-- Exercise brief --
Report, in full, each line of the material below in which the string "kind" occurs.
——
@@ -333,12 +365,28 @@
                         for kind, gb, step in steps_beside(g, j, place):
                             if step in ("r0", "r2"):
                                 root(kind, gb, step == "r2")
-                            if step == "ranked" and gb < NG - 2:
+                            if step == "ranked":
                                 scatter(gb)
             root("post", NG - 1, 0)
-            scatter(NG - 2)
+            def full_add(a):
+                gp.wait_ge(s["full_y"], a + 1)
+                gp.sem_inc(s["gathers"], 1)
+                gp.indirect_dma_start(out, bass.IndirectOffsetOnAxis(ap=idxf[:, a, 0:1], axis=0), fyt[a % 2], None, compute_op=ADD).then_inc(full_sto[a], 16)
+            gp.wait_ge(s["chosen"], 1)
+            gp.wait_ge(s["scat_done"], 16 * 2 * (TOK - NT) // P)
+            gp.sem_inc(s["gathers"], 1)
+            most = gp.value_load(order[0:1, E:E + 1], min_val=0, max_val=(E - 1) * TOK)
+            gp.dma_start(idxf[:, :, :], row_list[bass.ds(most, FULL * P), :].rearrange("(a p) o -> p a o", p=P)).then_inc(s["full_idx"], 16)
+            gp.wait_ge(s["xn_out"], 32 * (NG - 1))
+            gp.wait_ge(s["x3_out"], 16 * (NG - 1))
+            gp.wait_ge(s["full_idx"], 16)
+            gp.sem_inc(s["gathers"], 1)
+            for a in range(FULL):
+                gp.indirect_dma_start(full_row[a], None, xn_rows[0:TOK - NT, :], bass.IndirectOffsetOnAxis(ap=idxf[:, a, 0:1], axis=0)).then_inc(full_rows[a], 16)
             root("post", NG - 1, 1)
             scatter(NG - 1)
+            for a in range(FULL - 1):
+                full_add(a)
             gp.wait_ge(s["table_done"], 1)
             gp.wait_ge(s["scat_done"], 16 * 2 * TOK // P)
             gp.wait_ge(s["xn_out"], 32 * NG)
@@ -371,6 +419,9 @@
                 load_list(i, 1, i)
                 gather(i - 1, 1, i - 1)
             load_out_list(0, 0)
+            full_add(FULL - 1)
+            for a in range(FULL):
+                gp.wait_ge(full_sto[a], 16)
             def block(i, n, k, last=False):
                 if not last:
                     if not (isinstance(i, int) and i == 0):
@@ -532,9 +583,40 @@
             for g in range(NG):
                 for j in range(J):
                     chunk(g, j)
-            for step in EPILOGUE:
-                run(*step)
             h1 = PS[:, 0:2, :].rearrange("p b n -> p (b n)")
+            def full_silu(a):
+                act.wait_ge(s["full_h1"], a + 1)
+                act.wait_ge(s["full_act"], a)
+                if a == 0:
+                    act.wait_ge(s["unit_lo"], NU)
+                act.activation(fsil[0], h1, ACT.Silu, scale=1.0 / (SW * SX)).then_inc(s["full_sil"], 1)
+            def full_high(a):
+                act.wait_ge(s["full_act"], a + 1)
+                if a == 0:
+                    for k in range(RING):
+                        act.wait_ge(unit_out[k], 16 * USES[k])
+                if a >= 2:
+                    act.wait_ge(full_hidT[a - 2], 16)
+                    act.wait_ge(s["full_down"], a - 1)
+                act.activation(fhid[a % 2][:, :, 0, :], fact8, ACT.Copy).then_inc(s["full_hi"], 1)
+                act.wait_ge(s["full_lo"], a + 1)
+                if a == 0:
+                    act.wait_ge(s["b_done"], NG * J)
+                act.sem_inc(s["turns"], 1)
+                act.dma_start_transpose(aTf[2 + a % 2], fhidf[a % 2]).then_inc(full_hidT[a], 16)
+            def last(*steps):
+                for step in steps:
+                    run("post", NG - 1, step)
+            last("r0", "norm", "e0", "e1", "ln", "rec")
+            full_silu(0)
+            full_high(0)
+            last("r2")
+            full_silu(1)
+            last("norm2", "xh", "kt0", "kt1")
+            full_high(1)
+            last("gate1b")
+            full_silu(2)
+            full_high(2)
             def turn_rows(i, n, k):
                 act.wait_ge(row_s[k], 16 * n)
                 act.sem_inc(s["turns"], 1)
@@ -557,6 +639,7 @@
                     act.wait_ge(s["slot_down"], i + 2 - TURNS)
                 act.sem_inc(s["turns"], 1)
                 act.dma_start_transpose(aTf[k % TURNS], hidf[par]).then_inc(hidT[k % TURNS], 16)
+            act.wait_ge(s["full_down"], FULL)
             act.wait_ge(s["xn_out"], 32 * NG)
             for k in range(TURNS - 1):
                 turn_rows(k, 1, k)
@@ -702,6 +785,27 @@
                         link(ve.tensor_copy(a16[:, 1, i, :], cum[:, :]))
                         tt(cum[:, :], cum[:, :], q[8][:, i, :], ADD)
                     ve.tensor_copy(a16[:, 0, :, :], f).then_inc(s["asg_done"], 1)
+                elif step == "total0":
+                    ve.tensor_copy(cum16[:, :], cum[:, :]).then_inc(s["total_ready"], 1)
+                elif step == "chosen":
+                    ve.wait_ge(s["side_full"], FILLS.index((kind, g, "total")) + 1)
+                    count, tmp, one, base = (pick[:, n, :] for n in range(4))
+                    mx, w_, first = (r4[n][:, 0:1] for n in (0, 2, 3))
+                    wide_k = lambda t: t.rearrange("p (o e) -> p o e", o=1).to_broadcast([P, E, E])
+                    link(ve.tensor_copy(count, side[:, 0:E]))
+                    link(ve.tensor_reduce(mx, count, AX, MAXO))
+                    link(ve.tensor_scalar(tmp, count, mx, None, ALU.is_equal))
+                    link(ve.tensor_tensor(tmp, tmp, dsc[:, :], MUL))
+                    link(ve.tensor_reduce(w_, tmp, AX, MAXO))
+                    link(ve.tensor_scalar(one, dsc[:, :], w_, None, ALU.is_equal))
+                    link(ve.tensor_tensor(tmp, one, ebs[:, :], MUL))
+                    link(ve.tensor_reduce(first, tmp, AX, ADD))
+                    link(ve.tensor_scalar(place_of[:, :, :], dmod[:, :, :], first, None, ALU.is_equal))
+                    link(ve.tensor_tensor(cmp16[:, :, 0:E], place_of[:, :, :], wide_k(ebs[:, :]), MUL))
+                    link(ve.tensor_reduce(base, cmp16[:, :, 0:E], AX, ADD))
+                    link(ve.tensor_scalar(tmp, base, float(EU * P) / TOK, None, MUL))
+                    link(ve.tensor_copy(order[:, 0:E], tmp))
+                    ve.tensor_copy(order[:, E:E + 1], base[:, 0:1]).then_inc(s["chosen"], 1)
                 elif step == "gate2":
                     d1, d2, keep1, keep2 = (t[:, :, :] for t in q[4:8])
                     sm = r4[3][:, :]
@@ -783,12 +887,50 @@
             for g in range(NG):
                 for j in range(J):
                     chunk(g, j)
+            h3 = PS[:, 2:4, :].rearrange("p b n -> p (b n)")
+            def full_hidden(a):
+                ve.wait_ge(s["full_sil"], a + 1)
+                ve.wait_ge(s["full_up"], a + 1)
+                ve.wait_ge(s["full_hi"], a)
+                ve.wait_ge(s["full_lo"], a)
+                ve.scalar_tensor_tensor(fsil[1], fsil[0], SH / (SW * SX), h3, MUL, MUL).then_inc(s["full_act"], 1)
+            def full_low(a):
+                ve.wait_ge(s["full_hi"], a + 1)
——
-- Solved exercise --
                         for kind, gb, step in steps_beside(g, j, place):
                                 root(kind, gb, step == "r2")
+                    ve.wait_ge(s["side_full"], FILLS.index((kind, g, "total")) + 1)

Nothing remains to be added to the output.